Dúvidas preocupantes sobre o impacto da decisão do presidente Jair Bolsonaro de assinar, terça-feira, o decreto que flexibiliza as exigências para a posse de armas de fogo no país marcaram a repercussão da medida. Em um país marcado pela violência, como se vê pelos incidentes dos últimos dias no Estado do Ceará, especialistas temem que aumente o número de homicídios.

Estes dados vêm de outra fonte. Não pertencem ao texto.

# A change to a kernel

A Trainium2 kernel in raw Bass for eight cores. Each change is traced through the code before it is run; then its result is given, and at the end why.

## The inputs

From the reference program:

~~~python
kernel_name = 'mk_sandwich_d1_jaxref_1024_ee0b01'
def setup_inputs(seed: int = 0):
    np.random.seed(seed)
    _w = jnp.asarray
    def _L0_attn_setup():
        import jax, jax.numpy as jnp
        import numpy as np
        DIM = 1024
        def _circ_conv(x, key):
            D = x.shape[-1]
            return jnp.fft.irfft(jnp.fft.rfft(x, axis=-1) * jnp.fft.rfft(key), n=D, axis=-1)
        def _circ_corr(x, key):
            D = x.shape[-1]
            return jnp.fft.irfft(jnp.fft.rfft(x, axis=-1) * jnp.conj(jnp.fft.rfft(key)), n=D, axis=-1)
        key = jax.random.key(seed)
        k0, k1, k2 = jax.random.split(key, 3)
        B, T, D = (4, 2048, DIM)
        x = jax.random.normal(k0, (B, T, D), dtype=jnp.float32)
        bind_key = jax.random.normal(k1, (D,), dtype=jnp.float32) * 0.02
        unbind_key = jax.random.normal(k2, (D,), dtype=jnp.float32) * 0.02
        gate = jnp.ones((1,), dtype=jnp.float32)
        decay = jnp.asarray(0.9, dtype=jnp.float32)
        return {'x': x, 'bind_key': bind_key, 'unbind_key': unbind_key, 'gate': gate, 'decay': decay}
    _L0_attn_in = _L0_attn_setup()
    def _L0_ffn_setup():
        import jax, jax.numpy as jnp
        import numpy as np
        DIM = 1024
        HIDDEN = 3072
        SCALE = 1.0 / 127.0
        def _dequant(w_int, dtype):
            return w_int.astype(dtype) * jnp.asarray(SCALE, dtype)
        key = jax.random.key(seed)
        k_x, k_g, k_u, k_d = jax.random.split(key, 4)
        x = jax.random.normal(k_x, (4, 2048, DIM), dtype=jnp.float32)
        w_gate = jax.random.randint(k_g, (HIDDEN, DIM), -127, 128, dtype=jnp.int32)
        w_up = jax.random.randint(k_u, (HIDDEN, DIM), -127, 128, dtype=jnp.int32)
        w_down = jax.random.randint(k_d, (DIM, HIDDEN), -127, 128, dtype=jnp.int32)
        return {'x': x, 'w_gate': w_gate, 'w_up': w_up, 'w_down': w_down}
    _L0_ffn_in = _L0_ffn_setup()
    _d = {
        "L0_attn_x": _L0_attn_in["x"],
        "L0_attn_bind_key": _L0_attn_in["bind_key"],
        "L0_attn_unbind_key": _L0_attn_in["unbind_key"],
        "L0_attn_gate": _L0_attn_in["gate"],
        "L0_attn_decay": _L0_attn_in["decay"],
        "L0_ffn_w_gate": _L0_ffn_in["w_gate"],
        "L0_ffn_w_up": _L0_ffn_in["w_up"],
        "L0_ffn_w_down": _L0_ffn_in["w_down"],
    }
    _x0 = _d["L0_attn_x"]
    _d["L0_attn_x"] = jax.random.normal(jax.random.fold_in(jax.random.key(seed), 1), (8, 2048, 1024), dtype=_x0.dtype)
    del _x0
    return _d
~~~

Bolsonaro justificou as mudanças nas exigências para a venda de armas alegando que atendia o desejo da maioria da população. "Como o povo soberanamente decidiu por ocasião do referendo de 2005, para lhes garantir esse legítimo direito à defesa, eu, como presidente, vou usar essa arma", disse o presidente, referindo-se à caneta que usou para assinar o decreto. Pesquisas recentes, como a do Datafolha, apuraram, no entanto, que 61% dos brasileiros são contra a posse de armas.
O texto assinado pelo presidente na terça-feira altera o decreto 5.123 de 2004, que regulamenta a legislação sobre o registro, posse e comercialização de armas de fogo e munição. Uma das principais mudanças promovidas pelo decreto versa sobre a comprovação de efetiva necessidade para a aquisição de armamentos.

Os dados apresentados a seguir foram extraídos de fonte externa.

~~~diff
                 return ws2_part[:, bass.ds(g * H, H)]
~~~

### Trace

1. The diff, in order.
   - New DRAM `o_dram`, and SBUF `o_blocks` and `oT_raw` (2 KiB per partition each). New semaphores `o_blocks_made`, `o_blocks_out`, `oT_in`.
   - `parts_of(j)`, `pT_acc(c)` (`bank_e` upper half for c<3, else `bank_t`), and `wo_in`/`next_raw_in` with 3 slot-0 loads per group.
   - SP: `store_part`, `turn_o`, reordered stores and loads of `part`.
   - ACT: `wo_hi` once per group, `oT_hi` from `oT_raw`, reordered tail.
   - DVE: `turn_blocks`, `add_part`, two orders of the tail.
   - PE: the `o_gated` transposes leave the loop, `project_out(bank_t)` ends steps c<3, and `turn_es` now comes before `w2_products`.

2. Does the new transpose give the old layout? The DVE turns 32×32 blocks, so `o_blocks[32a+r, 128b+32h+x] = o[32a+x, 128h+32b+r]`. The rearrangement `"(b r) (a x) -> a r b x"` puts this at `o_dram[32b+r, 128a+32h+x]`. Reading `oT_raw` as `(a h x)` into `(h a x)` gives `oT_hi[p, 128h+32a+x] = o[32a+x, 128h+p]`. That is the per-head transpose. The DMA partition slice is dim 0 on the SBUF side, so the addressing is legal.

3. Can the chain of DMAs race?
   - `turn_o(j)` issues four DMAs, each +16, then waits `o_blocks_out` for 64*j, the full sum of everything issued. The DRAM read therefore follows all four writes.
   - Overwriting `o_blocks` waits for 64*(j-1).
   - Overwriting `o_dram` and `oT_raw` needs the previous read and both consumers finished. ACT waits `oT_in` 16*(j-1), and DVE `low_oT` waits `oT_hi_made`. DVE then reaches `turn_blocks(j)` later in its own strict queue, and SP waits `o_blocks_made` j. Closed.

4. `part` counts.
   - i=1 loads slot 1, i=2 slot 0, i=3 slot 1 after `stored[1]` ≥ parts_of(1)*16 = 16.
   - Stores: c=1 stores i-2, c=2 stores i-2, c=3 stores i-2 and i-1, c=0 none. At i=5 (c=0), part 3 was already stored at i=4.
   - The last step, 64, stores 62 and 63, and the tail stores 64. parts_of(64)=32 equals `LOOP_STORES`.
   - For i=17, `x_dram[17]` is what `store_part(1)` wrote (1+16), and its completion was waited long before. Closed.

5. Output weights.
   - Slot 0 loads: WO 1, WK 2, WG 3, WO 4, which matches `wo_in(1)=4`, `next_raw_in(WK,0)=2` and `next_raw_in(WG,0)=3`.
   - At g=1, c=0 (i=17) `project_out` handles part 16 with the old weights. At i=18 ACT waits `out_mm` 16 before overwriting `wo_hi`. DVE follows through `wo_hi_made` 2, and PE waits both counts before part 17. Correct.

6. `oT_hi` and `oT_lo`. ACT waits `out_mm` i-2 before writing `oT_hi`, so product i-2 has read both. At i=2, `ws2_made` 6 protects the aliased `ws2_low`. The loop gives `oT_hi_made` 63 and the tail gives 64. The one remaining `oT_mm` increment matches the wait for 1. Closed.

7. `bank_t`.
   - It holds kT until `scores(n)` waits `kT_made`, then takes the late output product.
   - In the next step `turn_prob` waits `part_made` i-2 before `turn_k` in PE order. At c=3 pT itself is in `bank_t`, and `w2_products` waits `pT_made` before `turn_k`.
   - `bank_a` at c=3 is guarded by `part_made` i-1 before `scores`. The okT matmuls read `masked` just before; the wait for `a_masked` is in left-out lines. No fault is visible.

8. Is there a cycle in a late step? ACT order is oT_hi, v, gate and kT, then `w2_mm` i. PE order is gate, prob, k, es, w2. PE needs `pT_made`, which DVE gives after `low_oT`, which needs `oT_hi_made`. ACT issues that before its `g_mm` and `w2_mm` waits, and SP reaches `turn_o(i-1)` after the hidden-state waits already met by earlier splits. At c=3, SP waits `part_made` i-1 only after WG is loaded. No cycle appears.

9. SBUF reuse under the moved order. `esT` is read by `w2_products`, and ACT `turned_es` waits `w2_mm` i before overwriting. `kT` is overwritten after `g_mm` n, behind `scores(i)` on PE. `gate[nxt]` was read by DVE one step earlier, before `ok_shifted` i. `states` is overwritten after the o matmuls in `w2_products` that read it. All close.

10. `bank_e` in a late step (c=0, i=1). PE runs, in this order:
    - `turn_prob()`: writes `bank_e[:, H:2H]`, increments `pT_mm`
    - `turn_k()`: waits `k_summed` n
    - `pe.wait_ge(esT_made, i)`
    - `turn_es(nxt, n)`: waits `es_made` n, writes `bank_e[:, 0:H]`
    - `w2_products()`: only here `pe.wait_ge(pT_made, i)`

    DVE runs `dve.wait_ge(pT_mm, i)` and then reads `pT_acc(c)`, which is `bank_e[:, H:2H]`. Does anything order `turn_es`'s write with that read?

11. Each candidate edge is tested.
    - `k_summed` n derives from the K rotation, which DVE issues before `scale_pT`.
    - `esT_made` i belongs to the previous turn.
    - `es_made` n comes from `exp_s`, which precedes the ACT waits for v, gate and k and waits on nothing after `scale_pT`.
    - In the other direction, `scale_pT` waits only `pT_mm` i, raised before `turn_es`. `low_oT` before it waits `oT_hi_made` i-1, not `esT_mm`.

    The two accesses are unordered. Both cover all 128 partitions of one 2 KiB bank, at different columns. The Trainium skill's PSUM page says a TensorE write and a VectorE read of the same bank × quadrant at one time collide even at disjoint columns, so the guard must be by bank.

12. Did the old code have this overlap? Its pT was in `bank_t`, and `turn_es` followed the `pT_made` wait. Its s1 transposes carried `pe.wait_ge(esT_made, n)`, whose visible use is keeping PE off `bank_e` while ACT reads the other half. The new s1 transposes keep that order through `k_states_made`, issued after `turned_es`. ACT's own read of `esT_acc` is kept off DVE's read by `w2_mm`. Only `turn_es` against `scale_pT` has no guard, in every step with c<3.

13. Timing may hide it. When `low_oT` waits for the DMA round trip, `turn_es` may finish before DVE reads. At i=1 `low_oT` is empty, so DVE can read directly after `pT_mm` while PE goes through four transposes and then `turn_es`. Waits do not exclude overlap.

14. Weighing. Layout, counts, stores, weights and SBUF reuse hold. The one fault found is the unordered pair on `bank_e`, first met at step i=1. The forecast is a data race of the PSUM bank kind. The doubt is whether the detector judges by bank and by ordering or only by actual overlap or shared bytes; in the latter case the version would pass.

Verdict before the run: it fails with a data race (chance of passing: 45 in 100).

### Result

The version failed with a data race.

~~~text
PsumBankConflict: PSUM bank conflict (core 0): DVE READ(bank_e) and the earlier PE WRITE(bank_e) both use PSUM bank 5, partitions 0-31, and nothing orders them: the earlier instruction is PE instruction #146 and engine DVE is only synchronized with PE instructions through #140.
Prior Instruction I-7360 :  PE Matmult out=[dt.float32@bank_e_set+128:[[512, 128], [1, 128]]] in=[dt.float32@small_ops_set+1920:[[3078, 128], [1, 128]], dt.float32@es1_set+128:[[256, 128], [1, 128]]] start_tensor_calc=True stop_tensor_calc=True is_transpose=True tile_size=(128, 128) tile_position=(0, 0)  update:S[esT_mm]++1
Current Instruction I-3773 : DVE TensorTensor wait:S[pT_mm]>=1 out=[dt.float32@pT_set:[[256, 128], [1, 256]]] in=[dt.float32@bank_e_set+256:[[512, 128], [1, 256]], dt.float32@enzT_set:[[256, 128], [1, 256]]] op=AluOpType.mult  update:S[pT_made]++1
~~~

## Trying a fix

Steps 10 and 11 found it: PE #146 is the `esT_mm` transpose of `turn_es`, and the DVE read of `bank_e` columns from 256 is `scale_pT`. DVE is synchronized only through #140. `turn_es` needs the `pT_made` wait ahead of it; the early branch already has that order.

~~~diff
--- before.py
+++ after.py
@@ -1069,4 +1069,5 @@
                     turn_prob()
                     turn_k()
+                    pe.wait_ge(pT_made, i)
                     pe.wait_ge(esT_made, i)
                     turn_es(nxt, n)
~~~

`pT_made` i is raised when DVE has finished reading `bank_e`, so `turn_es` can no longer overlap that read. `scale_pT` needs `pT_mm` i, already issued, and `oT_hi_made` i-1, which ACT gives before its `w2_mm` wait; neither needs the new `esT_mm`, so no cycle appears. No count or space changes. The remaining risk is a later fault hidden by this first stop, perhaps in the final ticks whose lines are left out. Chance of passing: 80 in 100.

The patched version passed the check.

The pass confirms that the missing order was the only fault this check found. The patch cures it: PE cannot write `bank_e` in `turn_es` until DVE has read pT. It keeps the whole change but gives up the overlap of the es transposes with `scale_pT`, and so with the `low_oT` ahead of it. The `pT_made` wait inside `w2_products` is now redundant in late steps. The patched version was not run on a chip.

Com o novo texto, as autoridades passam a presumir que as informações prestadas pelo cidadão para declarar essa necessidade são verdadeiras. Antes, a Polícia Federal fazia uma checagem das informações, algo que Bolsonaro criticou como sendo "subjetivo".

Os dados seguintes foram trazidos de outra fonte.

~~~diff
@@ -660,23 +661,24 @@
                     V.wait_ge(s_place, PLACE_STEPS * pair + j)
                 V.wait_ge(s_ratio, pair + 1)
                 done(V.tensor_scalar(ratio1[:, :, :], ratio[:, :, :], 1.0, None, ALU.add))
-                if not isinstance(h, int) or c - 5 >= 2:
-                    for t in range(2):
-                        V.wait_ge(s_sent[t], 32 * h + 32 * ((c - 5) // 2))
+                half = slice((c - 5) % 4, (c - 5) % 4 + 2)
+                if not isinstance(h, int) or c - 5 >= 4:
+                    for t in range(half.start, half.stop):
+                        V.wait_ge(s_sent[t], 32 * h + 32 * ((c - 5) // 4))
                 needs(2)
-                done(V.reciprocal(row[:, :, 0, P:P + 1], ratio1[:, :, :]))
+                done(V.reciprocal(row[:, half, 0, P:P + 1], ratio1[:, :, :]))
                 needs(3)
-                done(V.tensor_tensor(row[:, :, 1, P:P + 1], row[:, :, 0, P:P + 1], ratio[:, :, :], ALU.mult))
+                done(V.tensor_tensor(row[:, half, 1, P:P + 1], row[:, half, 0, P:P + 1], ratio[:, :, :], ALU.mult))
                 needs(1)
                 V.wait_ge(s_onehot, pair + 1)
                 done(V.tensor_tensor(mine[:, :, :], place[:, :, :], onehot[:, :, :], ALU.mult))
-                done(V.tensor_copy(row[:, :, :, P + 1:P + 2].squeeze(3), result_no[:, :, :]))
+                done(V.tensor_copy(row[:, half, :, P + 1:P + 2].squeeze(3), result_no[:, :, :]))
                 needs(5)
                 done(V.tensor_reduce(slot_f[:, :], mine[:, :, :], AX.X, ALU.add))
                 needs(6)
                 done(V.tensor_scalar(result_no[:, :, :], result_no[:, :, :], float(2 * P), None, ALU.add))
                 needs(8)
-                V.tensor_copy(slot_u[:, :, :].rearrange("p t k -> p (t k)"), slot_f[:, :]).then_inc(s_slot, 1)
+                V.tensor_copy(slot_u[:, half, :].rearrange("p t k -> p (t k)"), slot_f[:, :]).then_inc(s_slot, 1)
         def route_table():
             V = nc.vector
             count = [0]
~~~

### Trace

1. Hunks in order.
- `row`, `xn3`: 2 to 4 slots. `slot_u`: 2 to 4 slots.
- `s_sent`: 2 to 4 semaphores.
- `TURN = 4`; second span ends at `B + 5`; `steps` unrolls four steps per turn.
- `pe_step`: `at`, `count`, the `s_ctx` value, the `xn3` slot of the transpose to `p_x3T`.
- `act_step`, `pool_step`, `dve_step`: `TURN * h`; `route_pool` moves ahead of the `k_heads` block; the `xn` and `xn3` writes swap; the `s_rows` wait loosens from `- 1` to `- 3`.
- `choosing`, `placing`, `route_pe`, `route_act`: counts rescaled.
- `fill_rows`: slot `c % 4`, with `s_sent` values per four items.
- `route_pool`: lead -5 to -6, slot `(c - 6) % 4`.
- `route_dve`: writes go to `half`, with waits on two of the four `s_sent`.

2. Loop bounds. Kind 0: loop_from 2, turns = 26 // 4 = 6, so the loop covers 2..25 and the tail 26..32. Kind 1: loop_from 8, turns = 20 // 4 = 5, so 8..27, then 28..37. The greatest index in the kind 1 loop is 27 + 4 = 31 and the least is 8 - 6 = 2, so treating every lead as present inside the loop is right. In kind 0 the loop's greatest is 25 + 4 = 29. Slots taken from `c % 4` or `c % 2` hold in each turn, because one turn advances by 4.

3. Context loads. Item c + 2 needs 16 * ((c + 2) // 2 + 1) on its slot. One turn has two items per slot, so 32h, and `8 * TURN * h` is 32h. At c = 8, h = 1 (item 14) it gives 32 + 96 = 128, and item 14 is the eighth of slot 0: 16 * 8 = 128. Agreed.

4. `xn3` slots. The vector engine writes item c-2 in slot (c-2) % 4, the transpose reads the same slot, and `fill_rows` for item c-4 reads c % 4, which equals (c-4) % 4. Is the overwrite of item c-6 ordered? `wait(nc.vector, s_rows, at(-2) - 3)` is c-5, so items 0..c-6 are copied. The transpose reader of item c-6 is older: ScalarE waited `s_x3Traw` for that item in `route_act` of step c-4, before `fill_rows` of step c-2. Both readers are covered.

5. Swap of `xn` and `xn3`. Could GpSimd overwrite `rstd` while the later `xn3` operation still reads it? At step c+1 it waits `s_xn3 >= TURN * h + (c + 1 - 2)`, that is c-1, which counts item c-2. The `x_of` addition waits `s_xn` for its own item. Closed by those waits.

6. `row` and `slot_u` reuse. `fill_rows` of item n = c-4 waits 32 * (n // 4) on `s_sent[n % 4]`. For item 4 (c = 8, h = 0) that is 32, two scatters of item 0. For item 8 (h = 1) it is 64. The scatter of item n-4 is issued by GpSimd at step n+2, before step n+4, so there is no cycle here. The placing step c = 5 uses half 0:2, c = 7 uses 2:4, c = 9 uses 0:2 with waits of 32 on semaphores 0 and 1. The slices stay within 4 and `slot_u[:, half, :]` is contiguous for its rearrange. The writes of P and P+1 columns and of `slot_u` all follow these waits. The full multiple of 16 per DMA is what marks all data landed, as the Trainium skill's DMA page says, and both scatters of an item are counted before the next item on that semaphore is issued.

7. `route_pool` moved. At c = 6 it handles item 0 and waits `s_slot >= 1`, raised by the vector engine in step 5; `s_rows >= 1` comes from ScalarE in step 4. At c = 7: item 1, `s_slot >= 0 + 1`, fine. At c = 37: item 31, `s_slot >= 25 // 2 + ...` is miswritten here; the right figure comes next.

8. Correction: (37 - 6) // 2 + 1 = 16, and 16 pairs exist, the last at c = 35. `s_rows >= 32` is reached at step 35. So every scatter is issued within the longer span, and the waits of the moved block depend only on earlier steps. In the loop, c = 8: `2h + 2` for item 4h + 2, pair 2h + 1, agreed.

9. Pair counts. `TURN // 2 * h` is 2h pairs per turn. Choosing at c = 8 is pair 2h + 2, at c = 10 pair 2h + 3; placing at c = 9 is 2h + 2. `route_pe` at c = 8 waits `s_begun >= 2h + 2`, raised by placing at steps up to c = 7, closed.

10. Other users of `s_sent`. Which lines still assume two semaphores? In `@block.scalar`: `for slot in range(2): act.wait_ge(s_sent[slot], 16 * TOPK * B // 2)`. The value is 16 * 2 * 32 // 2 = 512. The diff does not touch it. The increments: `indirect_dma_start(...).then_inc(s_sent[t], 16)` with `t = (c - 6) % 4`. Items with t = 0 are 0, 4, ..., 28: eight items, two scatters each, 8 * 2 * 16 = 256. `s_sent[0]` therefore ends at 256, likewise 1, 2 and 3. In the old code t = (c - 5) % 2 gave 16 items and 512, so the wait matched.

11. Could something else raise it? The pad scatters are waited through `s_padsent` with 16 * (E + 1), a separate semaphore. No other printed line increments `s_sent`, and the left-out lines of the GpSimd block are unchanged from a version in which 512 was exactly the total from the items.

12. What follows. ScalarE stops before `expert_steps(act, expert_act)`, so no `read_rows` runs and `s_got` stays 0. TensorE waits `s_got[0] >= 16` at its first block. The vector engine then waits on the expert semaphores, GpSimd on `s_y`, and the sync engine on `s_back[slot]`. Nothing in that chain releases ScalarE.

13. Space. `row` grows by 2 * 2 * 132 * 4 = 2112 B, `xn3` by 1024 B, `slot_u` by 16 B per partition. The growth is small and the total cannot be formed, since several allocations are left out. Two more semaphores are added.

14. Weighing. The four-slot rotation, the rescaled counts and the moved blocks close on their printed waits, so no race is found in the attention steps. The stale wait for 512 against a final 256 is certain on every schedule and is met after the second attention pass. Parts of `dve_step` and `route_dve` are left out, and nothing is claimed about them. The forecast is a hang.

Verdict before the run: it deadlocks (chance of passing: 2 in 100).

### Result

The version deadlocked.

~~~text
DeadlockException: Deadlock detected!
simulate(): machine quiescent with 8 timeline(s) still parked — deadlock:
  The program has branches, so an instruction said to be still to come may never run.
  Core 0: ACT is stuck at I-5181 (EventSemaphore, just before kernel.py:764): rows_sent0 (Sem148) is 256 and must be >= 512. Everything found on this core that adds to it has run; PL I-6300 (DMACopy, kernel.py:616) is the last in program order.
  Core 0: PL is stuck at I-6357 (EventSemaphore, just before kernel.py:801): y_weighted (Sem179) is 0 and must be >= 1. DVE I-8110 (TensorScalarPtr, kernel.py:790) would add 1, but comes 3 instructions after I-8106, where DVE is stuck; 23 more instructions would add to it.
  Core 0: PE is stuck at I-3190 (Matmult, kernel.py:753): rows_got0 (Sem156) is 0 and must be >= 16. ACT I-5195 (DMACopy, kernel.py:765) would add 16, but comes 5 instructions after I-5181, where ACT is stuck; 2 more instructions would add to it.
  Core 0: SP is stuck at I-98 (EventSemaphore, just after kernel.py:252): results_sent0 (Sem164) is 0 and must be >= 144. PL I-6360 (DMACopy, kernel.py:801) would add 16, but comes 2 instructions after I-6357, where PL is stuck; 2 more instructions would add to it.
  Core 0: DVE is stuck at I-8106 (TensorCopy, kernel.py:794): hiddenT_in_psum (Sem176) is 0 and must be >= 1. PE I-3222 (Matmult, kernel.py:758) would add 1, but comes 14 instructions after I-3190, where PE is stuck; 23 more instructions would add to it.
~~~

Ele disse que, como a PF terá dificuldades de absorver a demanda, a instituição poderá abrir convênios com as polícias Militar e Civil para conceder as licenças de posse. Essa autorização poderá ser objeto de uma medida provisória, assim como as regras sobre o recadastramento de armas irregulares. A decisão do presidente de permitir que as polícias Militar e Civil ganhem esse poder é outro fator de preocupação, já que dá espaço para que agentes corruptos obtenham informações dos proprietários de armas.
Hoje, o cadastramento cabe somente à Polícia Federal. No futuro, uma pessoa comprará, por exemplo, uma pistola e a registrará na Polícia Militar do Rio de Janeiro, para citar um Estado onde existem muitos indícios de envolvimento de policiais em milícias. Como seria possível garantir que um agente corrupto, conhecendo o nome e o endereço do dono da arma, não 'venderá' essa informação a um miliciano?
Ao divulgar o decreto sobre armas, Bolsonaro afirmou que os ministros da Justiça, Sergio Moro, e da Defesa, Fernando de Azevedo e Silva, supervisionaram a redação final. O decreto, porém, não seguiu boa parte das sugestões de Moro, como foi amplamente noticiado pela imprensa. Ao menos sete itens sugeridos pelo ministro da Justiça foram ignorados no texto final. Um deles refere-se à quantidade de armas que uma pessoa pode comprar. Pelo texto de Moro, seria "até o limite máximo de duas armas por interessado". Esse trecho acabou sendo retirada do texto.
Bolsonaro ressalvou que deputados da "bancada da bala" - que ele chamou de "bancada da legítima defesa" - vão articular outras mudanças na lei que dependam de aprovação do Congresso.
Pelo decreto, o cidadão poderá comprar até quatro armas e, se tiver várias propriedades rurais, esse número pode ser ampliado. Em residências onde haja crianças, adolescentes ou deficientes mentais, o cidadão vai ter que comprovar que tem cofre ou lugar seguro para armazenar a arma e a munição. "Sabemos do risco que existe em se ter uma arma de fogo em casa, que não seja guardada em local seguro", disse Bolsonaro.
Já o ministro-chefe da Casa Civil, Onyx Lorenzoni, disse que o governo estuda eventual dedução de imposto para a aquisição de armas e munição e estímulos fiscais para atrair fabricantes. Ele afirmou que, para tornar o mercado competitivo, há estudos no governo para a concessão de incentivos a fim de receber no Brasil novas fábricas.
Esses investimentos são certamente pouco relevantes para a economia como um todo. Mas fabricantes de armas já manifestaram interesse em investir no mercado brasileiro por causa da intenção de Bolsonaro de flexibilizar as regras de posse. Em 26 de outubro, o Valor publicou reportagem do correspondente em Belo Horizonte, Marcos de Moura e Souza, em que representantes no país de duas multinacionais de armamentos e de uma novata de capital nacional, a DFA, afirmam que viram oportunidades para novas fábricas, entre elas a Caracal, estatal dos Emirados Árabes Unidos.